Cash to rise from compost heap

>>To be fair, America does believe in cash, as long as it's someone else's. Household and corporate debt in this country is almost $30 trillion. That's more than twice America's annual gross domestic product.<<



By Thom Calandra, CBS.MarketWatch.com
Last Update: 11:57 AM ET Aug. 21, 2002




SAN FRANCISCO (CBS.MW) -- Cash is supposed to be king, queen and duke during tough stock market times like these. Surprise: It's played more like the jester.

Cash is so far down on the list of acceptable investments, it's practically trash. Far from being widely held and respected, money-market accounts, because of 2 percent and lower returns, are regularly shunned in favor of stocks.


The swath of the American population ages 36 to 56, some 29 percent of the country, may see the stock market as their only hope for a comfortable retirement. A new survey of 1,400 people, from Allstate Financial, says retirement savings for the baby boomers fell to $93,000 this year from $120,000 in 2001.

Much of that evaporated wealth came from Americans' exposure to losing stocks. Try this test: Ask any ordinary American what they could have done differently to avoid getting their knuckles wrapped by the $7 trillion erosion of stock-market wealth these past 30 months.

Most will answer that they could have switched sectors: out of tech and into "something else." Few, if any folks these days will answer that they could have socked their money into a money market. Even slightly higher yielding certificates of deposit - a one-year CD yields an average of 2.5 percent nationwide -- make up a sliver of Americans' retirement holdings.

Americans watched their next-door neighbors get wealthy off the stock market through much of the '90s. So most of us just don't believe in cash. Interest rates are so low, it would take more than 50 years to double your money in a typical money market account.

But the alternatives this year are much worse than a meager, positive return. Ask any stock market investor how their retirement portfolio is doing, and get ready for a sob story, complete with real tears and hand wringing.

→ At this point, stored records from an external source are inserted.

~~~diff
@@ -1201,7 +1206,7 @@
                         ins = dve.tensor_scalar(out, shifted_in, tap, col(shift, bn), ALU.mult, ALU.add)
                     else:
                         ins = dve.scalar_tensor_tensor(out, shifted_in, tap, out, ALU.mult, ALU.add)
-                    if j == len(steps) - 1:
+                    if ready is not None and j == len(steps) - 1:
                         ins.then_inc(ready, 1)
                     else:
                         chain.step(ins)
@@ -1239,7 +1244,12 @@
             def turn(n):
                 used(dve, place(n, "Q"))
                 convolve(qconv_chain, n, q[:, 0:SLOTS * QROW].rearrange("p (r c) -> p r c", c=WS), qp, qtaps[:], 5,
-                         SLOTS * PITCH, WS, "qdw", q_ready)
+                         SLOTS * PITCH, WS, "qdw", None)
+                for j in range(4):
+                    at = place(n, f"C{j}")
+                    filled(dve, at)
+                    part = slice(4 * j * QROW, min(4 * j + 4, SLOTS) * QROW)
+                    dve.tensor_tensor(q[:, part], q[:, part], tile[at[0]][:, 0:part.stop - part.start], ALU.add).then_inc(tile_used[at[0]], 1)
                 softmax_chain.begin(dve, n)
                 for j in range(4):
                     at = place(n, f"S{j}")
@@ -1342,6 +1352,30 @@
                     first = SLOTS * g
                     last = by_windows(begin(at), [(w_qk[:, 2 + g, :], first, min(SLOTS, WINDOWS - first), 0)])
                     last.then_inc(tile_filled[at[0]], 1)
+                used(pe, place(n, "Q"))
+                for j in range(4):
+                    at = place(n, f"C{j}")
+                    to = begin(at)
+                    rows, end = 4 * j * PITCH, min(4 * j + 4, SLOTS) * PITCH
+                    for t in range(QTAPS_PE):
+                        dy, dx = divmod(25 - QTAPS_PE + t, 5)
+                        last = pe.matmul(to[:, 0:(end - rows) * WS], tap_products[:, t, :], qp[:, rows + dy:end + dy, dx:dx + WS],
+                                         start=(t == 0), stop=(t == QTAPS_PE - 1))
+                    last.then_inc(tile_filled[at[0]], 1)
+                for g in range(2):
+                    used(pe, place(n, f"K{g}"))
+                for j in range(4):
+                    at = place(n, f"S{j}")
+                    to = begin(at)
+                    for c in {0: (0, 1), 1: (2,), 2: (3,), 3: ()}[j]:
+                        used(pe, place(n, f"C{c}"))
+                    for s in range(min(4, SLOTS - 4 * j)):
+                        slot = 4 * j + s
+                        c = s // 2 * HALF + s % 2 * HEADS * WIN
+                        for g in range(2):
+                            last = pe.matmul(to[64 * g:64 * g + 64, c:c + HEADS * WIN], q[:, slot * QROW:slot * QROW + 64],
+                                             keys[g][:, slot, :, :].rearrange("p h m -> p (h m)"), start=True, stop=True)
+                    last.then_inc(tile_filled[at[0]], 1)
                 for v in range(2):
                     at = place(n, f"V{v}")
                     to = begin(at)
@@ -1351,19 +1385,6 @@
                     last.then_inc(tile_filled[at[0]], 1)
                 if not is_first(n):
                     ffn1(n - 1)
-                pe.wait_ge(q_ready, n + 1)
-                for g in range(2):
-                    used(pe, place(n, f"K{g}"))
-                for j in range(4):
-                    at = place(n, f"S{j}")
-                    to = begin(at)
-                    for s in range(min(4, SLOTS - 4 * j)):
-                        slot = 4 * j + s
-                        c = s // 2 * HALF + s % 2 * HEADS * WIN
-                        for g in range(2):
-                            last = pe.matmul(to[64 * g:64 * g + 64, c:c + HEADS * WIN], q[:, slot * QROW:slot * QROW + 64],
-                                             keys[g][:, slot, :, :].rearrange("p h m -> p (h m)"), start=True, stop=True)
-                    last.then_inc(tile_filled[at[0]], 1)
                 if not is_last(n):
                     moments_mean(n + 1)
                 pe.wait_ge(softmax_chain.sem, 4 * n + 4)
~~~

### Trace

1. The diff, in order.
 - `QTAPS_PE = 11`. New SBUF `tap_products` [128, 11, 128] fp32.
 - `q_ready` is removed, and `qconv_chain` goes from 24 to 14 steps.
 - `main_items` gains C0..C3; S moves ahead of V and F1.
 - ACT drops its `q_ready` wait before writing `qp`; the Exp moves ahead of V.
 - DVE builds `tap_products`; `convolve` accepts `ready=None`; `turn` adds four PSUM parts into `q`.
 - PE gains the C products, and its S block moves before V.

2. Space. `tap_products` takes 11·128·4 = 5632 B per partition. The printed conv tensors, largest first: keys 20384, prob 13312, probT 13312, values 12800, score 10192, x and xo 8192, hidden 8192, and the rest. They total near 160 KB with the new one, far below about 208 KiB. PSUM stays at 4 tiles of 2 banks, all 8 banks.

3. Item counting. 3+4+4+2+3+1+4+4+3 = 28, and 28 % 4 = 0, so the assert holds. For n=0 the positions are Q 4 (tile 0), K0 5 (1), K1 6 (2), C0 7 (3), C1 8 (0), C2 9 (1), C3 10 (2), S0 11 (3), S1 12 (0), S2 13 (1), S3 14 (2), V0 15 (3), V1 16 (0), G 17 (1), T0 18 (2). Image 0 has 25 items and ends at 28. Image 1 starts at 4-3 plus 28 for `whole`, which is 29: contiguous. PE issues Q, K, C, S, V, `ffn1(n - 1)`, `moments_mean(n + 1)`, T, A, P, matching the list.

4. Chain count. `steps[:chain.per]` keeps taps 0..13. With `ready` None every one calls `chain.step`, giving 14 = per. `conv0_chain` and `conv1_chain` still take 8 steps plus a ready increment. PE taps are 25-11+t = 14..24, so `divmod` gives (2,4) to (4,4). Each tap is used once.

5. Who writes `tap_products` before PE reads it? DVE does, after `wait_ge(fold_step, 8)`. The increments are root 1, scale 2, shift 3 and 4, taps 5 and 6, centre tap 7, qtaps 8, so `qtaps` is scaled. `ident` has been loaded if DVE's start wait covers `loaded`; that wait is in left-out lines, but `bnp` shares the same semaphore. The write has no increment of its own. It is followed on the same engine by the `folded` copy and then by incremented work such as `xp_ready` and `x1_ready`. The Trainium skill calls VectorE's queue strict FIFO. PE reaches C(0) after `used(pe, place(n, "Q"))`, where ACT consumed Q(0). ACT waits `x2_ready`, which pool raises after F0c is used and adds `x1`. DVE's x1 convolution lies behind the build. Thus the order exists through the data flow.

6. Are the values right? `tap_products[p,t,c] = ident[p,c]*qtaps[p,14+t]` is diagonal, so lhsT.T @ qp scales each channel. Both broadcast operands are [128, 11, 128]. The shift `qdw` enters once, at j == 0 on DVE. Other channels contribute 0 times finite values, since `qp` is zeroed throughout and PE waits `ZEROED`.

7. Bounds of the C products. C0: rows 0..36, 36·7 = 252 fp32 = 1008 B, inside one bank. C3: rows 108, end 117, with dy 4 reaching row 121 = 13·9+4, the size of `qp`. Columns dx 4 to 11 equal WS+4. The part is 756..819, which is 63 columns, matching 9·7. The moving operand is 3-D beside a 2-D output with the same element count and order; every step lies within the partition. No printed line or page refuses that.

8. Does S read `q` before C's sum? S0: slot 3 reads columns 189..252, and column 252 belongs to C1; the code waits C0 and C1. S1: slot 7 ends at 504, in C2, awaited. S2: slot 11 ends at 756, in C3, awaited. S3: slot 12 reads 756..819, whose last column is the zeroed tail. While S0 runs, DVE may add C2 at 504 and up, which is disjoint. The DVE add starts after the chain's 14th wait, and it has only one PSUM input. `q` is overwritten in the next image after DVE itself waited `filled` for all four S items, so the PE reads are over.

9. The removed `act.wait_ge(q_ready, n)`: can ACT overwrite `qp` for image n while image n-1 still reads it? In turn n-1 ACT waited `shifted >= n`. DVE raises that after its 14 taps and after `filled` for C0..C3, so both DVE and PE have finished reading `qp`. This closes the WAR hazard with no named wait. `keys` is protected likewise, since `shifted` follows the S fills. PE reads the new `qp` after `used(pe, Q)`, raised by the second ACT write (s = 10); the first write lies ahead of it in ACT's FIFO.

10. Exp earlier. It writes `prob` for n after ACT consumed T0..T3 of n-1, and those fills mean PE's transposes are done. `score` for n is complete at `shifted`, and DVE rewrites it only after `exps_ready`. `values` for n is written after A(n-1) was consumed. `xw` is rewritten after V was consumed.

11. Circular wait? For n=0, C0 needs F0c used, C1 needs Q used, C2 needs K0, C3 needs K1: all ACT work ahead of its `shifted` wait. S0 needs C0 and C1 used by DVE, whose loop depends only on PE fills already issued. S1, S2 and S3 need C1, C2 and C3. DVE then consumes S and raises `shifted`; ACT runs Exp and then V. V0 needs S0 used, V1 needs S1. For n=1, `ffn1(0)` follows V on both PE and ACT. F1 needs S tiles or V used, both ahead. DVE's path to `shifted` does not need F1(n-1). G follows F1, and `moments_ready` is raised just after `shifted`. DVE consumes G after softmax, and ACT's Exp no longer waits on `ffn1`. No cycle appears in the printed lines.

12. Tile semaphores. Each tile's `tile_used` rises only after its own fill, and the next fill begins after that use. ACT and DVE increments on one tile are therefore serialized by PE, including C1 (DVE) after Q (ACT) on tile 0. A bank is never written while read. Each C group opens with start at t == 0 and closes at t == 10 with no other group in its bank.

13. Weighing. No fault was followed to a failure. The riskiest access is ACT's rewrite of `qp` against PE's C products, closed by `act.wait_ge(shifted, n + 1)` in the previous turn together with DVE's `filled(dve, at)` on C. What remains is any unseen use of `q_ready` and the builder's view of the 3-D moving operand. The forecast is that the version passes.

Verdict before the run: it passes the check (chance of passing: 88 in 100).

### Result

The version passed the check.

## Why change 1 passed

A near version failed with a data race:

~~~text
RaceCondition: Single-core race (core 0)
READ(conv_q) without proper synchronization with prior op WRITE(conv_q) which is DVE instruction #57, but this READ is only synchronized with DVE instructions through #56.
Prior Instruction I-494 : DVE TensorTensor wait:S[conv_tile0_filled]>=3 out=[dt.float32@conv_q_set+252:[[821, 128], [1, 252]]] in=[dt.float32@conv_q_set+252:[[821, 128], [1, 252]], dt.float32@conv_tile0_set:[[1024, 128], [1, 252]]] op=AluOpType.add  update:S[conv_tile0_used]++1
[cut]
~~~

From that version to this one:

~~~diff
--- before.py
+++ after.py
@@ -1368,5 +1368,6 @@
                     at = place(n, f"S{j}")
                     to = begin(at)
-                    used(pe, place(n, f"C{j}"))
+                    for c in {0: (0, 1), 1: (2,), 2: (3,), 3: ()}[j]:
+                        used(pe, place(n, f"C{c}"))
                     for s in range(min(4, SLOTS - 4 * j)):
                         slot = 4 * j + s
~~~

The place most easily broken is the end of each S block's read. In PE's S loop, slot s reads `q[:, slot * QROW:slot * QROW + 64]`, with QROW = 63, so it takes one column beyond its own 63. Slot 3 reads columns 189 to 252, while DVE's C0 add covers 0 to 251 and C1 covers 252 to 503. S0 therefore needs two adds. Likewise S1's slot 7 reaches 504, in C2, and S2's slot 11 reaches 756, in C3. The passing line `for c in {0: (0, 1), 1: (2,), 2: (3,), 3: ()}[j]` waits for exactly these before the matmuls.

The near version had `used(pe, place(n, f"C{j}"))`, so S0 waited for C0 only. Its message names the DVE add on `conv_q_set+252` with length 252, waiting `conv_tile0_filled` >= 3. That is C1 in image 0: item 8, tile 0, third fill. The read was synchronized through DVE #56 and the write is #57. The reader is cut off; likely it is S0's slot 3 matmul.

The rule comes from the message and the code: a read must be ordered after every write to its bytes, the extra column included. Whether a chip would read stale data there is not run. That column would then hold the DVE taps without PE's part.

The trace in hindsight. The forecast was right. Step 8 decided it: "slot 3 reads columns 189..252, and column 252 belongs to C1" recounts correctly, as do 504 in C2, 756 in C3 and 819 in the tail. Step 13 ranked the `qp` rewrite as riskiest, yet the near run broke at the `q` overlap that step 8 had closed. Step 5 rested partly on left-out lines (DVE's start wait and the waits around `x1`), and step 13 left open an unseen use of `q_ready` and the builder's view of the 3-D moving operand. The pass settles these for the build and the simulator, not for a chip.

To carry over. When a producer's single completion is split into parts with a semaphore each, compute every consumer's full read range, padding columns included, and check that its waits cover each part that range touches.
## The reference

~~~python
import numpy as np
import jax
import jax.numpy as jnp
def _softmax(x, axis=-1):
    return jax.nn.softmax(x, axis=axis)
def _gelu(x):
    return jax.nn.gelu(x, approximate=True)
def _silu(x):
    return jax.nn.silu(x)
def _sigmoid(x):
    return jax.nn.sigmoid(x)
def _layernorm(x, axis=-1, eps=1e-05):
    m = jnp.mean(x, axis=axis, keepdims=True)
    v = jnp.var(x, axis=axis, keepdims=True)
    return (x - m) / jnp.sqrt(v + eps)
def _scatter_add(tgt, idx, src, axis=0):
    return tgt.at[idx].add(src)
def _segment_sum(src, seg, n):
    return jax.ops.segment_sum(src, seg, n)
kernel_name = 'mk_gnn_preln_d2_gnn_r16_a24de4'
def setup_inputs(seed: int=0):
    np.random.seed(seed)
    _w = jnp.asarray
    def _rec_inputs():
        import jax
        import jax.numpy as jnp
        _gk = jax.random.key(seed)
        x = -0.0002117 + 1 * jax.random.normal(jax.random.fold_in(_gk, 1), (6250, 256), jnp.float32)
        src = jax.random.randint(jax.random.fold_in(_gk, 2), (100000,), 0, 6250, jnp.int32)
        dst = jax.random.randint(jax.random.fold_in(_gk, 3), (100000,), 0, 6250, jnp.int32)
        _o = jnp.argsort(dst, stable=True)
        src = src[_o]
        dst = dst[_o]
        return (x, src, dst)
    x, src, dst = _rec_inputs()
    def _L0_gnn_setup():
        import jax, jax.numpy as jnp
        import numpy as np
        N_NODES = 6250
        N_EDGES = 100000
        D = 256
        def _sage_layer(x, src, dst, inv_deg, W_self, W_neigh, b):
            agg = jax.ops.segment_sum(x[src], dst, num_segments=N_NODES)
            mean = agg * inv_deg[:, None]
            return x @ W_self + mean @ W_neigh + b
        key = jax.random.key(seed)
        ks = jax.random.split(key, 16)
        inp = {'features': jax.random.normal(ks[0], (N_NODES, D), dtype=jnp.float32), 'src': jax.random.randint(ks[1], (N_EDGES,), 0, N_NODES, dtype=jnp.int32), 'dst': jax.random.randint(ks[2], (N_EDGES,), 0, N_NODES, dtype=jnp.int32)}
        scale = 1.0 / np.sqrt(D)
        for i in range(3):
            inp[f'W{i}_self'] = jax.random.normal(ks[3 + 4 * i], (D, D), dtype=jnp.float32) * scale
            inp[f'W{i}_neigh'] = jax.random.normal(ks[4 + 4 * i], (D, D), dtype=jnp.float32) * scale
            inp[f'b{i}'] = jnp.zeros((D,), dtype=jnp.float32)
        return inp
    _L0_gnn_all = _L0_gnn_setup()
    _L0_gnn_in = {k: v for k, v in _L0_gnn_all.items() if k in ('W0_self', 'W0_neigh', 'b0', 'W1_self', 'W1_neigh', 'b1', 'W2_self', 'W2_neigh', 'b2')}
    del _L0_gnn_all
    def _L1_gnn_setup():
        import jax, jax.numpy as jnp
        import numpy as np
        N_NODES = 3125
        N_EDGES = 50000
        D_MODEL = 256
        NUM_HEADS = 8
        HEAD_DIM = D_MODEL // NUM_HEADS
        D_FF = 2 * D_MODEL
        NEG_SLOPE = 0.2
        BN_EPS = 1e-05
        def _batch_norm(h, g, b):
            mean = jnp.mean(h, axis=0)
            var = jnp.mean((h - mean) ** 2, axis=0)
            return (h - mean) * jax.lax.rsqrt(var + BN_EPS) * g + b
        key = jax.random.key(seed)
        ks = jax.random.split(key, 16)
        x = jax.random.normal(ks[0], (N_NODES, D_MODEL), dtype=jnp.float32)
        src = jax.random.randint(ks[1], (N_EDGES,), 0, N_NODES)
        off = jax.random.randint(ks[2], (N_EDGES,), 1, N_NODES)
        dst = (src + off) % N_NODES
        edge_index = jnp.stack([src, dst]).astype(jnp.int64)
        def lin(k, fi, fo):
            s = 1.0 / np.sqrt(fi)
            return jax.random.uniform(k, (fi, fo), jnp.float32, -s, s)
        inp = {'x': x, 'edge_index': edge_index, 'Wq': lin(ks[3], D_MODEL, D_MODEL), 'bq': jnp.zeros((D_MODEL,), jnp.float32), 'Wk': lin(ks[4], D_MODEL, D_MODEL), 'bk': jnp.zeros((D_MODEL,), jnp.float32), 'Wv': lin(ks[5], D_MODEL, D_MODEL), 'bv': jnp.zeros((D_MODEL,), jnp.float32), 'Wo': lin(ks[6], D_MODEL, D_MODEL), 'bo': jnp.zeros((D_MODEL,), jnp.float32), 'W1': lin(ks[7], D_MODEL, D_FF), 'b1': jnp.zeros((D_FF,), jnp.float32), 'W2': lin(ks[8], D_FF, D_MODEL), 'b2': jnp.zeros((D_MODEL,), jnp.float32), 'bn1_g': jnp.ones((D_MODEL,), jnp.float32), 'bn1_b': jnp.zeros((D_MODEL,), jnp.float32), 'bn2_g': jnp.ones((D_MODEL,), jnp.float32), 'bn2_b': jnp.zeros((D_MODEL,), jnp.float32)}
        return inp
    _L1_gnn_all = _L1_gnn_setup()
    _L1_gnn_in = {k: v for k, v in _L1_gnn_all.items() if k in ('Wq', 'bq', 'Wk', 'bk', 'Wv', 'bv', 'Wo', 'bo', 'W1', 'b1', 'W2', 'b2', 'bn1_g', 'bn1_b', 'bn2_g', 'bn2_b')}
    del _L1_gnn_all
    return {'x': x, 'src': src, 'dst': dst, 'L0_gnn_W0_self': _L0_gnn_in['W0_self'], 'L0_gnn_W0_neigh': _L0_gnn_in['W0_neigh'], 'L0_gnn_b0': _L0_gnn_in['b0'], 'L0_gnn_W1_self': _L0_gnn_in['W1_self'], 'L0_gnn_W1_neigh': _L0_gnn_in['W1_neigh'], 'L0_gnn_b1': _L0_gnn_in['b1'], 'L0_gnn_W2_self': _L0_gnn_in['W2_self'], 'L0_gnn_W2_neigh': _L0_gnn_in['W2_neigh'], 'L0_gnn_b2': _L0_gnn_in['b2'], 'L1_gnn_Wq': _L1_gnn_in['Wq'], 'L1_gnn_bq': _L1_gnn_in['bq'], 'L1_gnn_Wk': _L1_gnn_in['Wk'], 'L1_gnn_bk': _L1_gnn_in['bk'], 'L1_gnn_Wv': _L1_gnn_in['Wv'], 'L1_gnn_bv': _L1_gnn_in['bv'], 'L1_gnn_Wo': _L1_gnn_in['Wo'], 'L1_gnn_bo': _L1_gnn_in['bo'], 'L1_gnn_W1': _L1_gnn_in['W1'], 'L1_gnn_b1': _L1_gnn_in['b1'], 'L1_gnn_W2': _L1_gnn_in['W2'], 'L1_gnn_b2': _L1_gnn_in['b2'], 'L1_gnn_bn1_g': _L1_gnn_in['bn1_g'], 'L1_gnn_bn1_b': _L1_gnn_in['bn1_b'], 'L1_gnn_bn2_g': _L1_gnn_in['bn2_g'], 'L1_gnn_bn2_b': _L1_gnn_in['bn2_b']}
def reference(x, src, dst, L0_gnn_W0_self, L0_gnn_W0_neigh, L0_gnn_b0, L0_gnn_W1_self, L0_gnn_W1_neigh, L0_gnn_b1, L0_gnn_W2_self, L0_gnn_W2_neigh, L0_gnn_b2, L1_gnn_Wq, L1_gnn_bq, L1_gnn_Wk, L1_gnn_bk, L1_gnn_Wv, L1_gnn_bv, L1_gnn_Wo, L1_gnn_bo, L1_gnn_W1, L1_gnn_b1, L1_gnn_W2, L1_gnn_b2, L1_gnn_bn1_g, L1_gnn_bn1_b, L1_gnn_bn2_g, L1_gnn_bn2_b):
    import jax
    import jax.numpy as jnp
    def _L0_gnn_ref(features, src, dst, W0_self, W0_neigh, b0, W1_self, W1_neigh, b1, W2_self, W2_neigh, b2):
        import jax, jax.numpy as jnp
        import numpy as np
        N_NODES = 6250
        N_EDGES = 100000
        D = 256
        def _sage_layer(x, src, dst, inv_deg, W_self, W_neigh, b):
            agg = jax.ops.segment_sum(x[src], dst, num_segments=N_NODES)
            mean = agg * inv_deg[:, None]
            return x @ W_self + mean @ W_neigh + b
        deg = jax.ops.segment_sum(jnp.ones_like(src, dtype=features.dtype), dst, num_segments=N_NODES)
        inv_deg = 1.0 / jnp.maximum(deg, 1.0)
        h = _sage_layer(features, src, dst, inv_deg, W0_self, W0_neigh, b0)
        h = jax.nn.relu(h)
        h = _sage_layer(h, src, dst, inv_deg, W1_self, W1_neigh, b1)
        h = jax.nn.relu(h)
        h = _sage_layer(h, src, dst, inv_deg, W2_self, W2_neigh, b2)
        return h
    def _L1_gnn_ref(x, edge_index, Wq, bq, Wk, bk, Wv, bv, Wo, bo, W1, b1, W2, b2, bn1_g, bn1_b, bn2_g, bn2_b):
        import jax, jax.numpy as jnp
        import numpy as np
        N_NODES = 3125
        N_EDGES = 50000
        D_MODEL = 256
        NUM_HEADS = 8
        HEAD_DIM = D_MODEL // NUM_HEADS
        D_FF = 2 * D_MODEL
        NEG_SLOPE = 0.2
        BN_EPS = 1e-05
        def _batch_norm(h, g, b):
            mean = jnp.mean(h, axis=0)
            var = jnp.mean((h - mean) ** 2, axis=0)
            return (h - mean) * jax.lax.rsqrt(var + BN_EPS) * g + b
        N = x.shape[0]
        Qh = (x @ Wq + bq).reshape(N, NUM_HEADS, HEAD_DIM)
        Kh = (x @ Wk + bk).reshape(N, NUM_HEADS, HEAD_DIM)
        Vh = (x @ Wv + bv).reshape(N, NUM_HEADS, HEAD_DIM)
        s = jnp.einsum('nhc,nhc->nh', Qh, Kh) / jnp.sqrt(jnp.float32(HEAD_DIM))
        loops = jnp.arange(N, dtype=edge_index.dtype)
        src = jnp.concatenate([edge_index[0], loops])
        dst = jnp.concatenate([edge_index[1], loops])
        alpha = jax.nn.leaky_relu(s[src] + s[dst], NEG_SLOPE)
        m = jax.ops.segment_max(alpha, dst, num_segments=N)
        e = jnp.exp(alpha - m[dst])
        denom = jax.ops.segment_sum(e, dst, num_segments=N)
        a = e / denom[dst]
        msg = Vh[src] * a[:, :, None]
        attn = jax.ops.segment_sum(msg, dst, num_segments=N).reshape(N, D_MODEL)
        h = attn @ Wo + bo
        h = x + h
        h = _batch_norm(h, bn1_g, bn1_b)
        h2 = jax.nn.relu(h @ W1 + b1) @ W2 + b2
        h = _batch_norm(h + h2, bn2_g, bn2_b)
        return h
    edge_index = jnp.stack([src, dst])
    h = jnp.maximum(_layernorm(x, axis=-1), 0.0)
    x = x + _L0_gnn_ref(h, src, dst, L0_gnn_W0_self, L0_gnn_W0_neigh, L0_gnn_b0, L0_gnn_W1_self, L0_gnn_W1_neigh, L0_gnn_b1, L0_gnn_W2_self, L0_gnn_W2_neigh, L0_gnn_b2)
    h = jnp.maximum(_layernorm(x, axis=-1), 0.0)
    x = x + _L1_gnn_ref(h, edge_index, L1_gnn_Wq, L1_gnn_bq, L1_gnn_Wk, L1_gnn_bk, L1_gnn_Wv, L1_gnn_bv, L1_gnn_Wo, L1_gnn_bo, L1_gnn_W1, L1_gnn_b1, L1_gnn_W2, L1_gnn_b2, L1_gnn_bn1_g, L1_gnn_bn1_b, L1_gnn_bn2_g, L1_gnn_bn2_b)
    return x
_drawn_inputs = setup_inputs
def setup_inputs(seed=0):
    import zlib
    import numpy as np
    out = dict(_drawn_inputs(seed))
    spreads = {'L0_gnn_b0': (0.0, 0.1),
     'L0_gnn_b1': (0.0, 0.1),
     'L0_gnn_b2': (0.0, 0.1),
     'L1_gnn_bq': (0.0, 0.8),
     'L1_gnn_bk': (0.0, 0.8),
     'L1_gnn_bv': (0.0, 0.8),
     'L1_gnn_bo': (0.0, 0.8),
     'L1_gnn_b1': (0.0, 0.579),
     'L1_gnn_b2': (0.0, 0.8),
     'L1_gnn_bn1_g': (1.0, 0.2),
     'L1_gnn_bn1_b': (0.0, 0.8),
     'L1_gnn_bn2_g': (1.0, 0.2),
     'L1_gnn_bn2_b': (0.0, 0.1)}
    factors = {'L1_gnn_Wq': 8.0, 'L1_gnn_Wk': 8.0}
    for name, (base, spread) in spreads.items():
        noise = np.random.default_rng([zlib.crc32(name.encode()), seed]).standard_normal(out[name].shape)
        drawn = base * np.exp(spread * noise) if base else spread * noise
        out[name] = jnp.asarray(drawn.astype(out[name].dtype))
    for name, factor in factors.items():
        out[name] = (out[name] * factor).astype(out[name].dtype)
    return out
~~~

If Americans are to begin repairing their broken investments, they first must believe in cash. A 2 percent money-market return -- before taxes and inflation -- sounds awful. But it's a heck of a lot better than a 40 percent loss. Or more. See money-market deposit account rates at BankRate.com

To be fair, America does believe in cash, as long as it's someone else's. Household and corporate debt in this country is almost $30 trillion. That's more than twice America's annual gross domestic product.

"One of the best investments you can make now will be to hold cash," Elliott Wave theorist Robert Prechter Jr. says in an interview about his new book, "Conquer the Crash." Prechter predicts a "massive deflation" of assets in coming years. The subtitle to his book is "How to Survive and Prosper in a Deflationary Depression."

The sad fact about cash is that when most Americans take cash off their trash lists, an ordinary greenback will be very, very hard to come by.